Get my newsletter... Click here!

What is Sivananda Yoga?

Sivananda Yoga teaches a traditional form of asana practice, deeply meditative. Pranayama and meditation are emphasized right from the beginning. This aspect of Sivananda Yoga (which was the first formal system of yoga I practised) has shaped both my practice and teaching. Never have I thought of asana as separate from its spiritual context. It was indeed a privilege (but also a challenge!) to live for a time in a Sivananda ashram, immersed in the yogic lifestyle--where chanting, philosophy, sattvic diet, pujas, meditation, pranayama, asana and selfless service belonged to every day.

In the Sivananda asana practice, postures are entered slowly and held for long periods of time. Stillness in the pose and deep, slow breathing awaken the awareness to the subtle vibrations of energy in the body. Sivananda practice works on all systems of the body, creating suppleness in the joints and flexibility in the spine. Over time, it removes energy blocks in the subtle body so that prana can flow freely in the nadis.

Poses follow a prescribed order, but endless variations are possible too. The practice begins with Salutations to the Sun, the traditional twelve- point variation. Twelve postures or posture groups then follow. Since each of the twelve postures represents a “family” of related poses, numerous variations of each can be added. All postures, from the most basic to the extremely advanced, are practised in the Sivananda tradition—eventually.

Though it can take years of devoted practice to be able to perform advanced yoga postures, one can feel the benefits of practice with the simplest poses of a beginners’ class. It is all a matter of concentration and awareness. Sivananda yoga emphasizes relaxing into poses, softening the breath, and concentrating on the meditative experience. Savasana, the yoga posture of deep relaxation, is practised for a short time between different posture groups to maintain the body in a state of calm and stillness throughout the practice. Traditionally, Sivananda classes begin and end with a Sanskirt chant and include pranayama, a short meditation and a long final Savasana.

Sivananda Yoga developed out of the teachings of Swami Sivananda, a great Indian saint who was born in 1887. After renouncing worldly life, Swami Sivananda dedicated himself to the spiritual path, studying and teaching Vedanta (one of the ancient philosophical traditions of India), writing over 300 books and pamphlets, and serving humanity through the training of many disciples in the principles of truth and non-violence. His advice for the spiritual aspirant can be distilled to the following commandments: “Serve, Love, Give, Purify, Meditate, Realise."

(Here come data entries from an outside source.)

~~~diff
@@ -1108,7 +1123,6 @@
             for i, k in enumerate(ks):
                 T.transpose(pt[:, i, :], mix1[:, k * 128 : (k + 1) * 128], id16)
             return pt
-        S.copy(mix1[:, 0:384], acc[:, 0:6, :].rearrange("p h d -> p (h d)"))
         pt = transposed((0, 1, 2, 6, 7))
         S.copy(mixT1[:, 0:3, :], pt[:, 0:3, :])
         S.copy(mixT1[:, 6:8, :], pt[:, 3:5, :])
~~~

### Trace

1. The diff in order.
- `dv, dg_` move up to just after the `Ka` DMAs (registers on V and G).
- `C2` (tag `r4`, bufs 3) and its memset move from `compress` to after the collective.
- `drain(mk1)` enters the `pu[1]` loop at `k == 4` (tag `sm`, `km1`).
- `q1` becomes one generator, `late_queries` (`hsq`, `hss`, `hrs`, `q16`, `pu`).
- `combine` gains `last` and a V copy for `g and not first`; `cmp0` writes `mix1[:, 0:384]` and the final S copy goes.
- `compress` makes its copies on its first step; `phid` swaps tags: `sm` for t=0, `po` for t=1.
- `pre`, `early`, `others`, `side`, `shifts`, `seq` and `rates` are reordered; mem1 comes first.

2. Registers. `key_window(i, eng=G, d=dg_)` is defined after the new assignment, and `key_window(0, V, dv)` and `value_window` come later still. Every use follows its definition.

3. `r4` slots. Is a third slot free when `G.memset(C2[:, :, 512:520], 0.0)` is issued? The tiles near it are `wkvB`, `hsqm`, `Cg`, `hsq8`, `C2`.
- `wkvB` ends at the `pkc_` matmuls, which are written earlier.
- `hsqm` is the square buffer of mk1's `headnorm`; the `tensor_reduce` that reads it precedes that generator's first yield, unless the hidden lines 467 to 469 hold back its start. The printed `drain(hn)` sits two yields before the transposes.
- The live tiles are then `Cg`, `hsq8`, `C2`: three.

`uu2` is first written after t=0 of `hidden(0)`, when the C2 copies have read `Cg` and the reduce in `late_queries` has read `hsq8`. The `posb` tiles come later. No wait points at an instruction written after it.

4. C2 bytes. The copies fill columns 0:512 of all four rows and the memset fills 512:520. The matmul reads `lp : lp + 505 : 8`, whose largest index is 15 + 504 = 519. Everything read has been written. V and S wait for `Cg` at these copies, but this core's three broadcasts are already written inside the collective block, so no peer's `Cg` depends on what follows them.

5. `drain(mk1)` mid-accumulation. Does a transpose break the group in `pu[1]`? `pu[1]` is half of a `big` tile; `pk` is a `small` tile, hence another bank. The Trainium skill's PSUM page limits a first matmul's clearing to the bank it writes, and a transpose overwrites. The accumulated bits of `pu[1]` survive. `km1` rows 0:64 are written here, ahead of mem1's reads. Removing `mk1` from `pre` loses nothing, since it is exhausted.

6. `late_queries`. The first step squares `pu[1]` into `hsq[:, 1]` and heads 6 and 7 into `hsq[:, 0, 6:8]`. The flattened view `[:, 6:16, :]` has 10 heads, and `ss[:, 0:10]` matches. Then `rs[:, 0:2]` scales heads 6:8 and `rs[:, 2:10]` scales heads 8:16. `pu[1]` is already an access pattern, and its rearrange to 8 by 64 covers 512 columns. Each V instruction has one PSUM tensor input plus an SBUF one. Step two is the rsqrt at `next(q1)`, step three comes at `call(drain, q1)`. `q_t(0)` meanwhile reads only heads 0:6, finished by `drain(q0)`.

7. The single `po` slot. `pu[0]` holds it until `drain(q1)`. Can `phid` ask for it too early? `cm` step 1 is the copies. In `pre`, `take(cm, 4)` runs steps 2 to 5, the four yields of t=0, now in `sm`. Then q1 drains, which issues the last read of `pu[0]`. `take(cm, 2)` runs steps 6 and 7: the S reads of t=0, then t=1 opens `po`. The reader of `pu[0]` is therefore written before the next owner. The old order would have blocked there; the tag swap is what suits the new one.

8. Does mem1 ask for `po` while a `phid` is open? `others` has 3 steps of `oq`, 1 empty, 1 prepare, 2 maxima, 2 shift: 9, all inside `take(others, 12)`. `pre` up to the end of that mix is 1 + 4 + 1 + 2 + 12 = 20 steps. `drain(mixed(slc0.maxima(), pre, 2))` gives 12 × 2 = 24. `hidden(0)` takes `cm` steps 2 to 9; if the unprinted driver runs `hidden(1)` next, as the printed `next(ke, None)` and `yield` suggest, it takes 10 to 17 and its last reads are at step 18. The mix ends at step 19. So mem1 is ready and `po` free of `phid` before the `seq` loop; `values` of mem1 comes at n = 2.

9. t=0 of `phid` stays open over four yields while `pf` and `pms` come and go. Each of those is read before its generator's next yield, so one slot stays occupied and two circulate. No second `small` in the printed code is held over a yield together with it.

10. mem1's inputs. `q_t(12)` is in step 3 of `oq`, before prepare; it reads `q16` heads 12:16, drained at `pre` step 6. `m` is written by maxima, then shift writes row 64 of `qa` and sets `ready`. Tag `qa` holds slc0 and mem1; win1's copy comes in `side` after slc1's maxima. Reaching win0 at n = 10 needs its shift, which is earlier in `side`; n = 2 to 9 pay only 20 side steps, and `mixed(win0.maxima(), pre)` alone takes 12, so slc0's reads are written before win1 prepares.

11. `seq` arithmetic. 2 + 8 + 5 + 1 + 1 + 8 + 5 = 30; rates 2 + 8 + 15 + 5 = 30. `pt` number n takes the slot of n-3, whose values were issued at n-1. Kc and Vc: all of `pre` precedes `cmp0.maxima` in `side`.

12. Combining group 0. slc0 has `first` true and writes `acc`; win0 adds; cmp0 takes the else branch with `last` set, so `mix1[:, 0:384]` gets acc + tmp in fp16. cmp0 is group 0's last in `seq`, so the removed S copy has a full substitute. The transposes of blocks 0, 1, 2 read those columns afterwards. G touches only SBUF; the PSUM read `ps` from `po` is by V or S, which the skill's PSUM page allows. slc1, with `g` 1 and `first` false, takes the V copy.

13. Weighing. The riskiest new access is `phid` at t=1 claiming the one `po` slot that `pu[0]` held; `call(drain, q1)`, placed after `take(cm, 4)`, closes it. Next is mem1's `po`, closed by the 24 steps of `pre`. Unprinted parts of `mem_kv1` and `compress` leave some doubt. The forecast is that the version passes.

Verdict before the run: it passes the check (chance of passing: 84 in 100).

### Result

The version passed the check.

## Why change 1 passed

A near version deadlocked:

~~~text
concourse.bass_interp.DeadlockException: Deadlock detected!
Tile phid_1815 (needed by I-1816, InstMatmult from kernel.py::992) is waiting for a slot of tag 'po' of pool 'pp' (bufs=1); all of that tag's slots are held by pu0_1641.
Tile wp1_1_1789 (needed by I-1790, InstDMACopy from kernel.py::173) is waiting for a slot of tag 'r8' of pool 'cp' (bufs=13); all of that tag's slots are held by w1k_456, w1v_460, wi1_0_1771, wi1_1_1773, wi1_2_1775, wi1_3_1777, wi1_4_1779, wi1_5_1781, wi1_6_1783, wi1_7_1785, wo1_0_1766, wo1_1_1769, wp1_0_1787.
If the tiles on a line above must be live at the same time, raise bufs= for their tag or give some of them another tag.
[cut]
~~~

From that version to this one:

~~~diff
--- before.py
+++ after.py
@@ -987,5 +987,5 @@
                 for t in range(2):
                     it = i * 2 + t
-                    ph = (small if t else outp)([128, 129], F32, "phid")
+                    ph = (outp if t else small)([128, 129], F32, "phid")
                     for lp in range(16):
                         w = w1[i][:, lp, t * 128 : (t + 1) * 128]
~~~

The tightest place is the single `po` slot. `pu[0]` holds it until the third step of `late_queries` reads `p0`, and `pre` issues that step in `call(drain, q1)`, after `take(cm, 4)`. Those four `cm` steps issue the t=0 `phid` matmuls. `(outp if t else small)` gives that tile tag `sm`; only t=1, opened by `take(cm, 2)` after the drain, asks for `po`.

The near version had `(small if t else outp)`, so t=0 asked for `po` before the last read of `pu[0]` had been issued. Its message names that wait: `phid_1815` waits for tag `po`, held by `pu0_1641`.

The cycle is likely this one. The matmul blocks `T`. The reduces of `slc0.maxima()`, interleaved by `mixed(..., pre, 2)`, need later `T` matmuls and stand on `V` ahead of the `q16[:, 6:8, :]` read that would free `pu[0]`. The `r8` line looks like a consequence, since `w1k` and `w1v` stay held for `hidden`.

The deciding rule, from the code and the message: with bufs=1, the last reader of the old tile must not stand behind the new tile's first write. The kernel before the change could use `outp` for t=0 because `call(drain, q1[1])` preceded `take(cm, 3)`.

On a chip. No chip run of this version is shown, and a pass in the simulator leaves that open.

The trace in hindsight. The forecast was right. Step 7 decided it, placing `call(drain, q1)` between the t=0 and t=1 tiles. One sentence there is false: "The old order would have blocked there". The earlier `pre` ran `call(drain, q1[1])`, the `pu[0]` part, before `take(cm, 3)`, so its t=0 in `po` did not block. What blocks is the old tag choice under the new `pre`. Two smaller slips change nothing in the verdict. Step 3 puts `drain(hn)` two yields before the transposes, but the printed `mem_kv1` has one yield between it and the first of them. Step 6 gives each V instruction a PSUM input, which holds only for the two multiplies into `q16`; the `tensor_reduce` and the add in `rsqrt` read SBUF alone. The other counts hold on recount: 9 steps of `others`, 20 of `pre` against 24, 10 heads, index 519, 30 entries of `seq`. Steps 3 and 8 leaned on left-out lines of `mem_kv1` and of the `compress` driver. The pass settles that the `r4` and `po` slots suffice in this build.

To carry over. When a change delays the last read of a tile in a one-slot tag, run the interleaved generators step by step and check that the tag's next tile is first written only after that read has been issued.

Swami Vishnu-Devananda was one of his greatest disciples and the one who was chosen by Swami Sivananda to take the teachings of yoga to the West in the late 1950’s. A master of Hatha Yoga, Swamiji practised the same life of spiritual devotion that he learned from his guru, spreading the highest teachings of yoga and non-violence throughout Europe and North America. Across the world, he founded many yoga centres and ashrams, calling them Sivananda Yoga-Vedanta Centres. A dynamic and inspiring leader, Swami Vishnu-Devananda worked directly for the cause of peace in many of the world’s trouble spots during the 1960’s and 1970’s.

Sivananda Yoga-Vedanta emphasizes the need for yoga to be practised in all its dimensions. It includes a strong bhakti element, with devotional practices, chanting, festivals and pujas infusing life. Aarati (fire ritual), Prasad (sacred sweets), temple bells, incense, flowers . . .  all this belongs to the Sivananda tradition. It stresses right living, according to the ethical precepts of the yamas and niyamas. It teaches the benefits of a pure vegetarian (sattvic) diet for both the individual and the planet. None of this is required, however, or taught directly in a hatha yoga class. But serious practitioners usually make changes to their life style as they commit to regular practice and encounter the full spectrum of the yoga tradition.

Om Shanti

return to FAQ

 

 



Meditation for the Month:

"Thoughts come and go.
Feelings come and go.
Find out what it is that remains."
Ramana Maharshi

Latest Blog:

My Hymn to Surya: 
The blue light of morning holds a promise. The ancient rishis knew that. But don’t just believe it, investigate for yourself. It is happening for me right now in a most serendipitous way. My effort to protect my garden here in Sardinia from wild pigs has me up each morning well before dawn, inspecting the results . . .  (read more)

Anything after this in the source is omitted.